• **Data for the task**:
= = = = = = =

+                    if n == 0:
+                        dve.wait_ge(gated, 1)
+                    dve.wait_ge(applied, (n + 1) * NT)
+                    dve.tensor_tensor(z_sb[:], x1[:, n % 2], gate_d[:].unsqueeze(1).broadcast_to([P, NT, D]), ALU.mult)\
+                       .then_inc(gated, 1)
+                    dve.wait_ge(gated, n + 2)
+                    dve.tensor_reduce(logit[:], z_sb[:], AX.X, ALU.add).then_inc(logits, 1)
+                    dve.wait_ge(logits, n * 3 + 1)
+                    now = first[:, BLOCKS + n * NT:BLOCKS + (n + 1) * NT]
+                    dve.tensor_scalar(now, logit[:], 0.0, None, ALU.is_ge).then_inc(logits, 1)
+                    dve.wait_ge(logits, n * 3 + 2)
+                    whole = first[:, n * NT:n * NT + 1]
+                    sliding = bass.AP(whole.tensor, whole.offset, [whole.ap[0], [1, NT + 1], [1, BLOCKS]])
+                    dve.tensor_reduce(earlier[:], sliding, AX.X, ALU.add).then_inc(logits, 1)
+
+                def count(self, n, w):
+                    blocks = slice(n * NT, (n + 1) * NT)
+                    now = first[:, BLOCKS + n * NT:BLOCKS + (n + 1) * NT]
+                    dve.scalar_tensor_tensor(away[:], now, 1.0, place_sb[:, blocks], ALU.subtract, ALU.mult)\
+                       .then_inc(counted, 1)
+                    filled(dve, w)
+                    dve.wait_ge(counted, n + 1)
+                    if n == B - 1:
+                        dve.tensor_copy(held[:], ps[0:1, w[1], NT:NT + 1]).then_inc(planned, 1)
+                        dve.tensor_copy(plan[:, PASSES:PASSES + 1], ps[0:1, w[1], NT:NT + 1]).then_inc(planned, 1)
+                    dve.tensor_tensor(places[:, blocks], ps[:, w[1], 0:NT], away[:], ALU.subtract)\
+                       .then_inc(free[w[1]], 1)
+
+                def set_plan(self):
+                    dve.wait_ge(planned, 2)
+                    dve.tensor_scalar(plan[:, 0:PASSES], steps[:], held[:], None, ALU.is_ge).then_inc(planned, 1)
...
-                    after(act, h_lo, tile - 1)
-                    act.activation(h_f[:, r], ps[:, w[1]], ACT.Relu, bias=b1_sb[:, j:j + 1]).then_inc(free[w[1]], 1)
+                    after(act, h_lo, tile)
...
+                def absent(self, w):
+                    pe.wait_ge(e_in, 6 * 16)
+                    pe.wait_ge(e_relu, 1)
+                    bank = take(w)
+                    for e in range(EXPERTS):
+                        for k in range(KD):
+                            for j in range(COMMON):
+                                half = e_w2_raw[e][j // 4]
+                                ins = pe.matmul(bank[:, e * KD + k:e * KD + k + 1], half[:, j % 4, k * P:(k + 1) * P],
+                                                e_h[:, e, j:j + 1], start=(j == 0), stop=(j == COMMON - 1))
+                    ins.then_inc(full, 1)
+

= = = = = = =

• **Your instructions**:
Write the lines out verbatim, from the one with "dve.wait_ge(counted, n + 1)" through the last line of the entries, and stop there.

• **Exercise response**:
+                    dve.wait_ge(counted, n + 1)
+                    if n == B - 1:
+                        dve.tensor_copy(held[:], ps[0:1, w[1], NT:NT + 1]).then_inc(planned, 1)
+                        dve.tensor_copy(plan[:, PASSES:PASSES + 1], ps[0:1, w[1], NT:NT + 1]).then_inc(planned, 1)
+                    dve.tensor_tensor(places[:, blocks], ps[:, w[1], 0:NT], away[:], ALU.subtract)\
+                       .then_inc(free[w[1]], 1)
+
+                def set_plan(self):
+                    dve.wait_ge(planned, 2)
+                    dve.tensor_scalar(plan[:, 0:PASSES], steps[:], held[:], None, ALU.is_ge).then_inc(planned, 1)
...
-                    after(act, h_lo, tile - 1)
-                    act.activation(h_f[:, r], ps[:, w[1]], ACT.Relu, bias=b1_sb[:, j:j + 1]).then_inc(free[w[1]], 1)
+                    after(act, h_lo, tile)
...
+                def absent(self, w):
+                    pe.wait_ge(e_in, 6 * 16)
+                    pe.wait_ge(e_relu, 1)
+                    bank = take(w)
+                    for e in range(EXPERTS):
+                        for k in range(KD):
+                            for j in range(COMMON):
+                                half = e_w2_raw[e][j // 4]
+                                ins = pe.matmul(bank[:, e * KD + k:e * KD + k + 1], half[:, j % 4, k * P:(k + 1) * P],
+                                                e_h[:, e, j:j + 1], start=(j == 0), stop=(j == COMMON - 1))
+                    ins.then_inc(full, 1)
+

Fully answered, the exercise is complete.